▶ [TASK TO CARRY OUT]
Below are records; state how many of their lines hold the word "VectorE", and give only the figure.

WORKING DATA section start

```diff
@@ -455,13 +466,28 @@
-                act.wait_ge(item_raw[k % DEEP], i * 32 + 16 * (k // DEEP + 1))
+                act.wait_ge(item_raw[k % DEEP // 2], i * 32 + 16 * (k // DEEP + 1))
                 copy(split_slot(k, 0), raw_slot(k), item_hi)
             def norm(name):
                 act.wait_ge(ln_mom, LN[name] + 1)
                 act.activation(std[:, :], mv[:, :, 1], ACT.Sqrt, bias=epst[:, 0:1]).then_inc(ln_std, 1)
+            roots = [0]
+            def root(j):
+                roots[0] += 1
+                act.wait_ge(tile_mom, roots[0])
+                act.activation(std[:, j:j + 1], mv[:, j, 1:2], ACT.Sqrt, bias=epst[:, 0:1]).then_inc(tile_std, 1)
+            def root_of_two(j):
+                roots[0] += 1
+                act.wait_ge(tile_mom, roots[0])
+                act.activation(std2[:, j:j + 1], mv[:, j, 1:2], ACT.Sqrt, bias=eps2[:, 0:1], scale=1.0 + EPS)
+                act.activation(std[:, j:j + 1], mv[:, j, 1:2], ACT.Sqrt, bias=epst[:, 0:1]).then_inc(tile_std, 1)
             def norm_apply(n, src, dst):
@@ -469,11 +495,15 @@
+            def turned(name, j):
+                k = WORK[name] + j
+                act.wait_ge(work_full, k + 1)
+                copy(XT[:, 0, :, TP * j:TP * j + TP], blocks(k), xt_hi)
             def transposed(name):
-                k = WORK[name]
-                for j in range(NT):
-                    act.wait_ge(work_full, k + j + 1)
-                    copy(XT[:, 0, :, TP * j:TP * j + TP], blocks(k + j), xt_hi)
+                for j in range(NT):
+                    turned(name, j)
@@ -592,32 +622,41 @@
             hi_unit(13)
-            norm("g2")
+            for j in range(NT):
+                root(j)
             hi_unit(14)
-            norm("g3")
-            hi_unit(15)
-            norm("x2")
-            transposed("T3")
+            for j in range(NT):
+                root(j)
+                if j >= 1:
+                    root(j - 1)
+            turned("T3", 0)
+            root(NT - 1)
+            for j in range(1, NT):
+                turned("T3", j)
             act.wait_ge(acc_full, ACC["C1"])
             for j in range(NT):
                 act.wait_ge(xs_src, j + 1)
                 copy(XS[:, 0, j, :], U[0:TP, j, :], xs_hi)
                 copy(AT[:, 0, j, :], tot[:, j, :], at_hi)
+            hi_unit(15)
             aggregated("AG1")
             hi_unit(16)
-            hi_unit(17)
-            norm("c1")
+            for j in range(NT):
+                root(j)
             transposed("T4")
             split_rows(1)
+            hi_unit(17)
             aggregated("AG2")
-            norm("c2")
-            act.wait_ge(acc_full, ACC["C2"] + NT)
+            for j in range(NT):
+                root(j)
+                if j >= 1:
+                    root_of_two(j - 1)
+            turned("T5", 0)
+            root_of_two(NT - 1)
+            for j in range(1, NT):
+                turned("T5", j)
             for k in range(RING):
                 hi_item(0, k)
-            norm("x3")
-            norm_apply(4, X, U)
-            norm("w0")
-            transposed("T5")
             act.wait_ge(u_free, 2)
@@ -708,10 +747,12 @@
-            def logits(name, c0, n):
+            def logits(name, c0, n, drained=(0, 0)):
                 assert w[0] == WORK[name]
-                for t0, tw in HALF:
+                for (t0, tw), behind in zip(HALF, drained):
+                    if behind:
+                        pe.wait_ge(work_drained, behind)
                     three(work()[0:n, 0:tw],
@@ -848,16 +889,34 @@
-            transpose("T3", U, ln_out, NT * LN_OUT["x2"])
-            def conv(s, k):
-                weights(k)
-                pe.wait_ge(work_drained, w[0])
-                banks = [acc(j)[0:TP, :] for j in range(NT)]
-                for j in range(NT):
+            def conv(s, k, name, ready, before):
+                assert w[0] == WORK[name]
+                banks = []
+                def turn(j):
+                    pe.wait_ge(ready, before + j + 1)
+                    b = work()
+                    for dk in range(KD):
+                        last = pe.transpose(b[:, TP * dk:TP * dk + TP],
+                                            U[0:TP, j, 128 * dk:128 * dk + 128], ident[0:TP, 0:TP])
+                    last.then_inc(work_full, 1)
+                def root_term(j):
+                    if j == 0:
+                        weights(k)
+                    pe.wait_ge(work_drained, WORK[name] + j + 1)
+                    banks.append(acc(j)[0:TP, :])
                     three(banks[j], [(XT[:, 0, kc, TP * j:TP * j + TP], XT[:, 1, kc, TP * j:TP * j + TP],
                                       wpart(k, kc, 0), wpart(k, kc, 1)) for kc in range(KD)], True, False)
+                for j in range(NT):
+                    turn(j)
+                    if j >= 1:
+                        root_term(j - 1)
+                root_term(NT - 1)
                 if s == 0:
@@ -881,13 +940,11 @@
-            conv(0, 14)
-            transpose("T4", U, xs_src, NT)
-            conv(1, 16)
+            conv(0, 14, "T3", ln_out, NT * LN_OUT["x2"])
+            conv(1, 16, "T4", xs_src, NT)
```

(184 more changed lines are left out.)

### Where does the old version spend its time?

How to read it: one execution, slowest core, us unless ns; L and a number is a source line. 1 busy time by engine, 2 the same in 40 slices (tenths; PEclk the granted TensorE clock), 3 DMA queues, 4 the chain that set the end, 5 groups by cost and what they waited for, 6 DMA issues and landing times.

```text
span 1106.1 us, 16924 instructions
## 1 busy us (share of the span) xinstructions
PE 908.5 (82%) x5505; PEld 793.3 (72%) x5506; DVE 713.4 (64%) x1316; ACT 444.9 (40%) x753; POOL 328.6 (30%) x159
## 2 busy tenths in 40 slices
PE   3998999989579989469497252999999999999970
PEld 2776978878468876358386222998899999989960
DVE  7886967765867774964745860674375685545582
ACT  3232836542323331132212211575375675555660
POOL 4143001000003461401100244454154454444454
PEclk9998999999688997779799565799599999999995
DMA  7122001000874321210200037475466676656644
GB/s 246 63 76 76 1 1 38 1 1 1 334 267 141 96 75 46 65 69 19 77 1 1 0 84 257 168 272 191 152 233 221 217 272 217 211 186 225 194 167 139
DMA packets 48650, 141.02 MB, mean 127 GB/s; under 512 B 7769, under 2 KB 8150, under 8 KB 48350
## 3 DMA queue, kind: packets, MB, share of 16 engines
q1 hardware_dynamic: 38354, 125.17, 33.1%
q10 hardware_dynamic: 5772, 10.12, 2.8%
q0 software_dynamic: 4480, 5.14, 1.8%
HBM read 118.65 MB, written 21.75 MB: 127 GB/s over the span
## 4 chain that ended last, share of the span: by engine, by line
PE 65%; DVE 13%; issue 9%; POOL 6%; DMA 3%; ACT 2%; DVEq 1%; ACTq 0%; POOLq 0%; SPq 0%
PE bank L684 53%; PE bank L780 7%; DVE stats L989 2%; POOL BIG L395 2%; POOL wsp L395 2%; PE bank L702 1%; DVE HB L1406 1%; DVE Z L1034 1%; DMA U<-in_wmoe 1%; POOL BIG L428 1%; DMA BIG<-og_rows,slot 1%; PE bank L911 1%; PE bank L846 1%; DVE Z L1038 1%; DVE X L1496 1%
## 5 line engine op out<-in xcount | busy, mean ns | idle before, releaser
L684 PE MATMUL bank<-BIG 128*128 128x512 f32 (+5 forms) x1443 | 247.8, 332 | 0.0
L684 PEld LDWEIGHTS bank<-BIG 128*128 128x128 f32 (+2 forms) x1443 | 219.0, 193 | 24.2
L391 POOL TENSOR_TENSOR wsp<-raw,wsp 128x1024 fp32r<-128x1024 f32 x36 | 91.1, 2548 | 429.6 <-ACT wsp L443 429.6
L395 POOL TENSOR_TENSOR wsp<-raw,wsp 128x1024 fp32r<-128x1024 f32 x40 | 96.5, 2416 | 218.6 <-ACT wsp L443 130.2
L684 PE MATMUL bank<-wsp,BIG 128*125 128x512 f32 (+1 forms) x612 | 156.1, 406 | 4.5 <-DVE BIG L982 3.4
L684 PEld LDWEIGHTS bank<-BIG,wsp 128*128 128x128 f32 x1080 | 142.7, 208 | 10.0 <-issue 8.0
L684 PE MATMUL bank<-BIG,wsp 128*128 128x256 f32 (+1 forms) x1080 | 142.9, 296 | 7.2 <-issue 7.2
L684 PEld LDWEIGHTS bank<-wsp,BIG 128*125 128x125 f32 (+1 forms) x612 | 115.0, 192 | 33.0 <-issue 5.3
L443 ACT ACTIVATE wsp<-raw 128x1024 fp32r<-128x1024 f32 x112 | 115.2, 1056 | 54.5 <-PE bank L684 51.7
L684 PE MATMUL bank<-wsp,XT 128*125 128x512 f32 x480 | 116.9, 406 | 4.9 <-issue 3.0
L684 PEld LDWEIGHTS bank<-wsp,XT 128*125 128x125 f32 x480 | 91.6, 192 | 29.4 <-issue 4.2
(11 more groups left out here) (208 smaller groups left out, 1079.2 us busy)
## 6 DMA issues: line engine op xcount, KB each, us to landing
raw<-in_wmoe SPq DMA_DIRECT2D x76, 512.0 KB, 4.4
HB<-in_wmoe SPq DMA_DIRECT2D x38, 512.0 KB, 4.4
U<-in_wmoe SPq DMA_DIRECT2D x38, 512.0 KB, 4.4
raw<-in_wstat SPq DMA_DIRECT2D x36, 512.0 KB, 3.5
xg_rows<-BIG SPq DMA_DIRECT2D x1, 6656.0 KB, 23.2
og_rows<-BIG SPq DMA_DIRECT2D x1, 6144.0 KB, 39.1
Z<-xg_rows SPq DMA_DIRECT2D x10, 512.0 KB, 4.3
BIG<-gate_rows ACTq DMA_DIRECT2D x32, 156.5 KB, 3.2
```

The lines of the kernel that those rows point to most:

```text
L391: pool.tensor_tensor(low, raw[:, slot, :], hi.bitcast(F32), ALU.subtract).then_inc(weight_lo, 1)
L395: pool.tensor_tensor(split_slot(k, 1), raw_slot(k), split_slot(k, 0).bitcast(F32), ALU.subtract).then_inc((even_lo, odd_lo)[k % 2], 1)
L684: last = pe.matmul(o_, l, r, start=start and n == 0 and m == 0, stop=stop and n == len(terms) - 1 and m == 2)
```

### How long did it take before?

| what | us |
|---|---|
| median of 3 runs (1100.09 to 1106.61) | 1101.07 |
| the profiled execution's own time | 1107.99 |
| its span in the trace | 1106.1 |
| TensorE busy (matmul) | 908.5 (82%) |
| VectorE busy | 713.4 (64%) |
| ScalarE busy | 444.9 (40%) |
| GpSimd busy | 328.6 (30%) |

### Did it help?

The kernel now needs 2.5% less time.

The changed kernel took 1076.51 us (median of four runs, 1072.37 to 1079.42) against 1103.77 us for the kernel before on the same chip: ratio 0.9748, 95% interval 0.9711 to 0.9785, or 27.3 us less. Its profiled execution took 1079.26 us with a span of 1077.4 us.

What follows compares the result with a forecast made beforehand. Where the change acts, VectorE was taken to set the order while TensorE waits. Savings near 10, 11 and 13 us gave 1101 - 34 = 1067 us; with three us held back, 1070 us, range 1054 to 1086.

WORKING DATA section end

▶ [YOUR RESPONSE]
2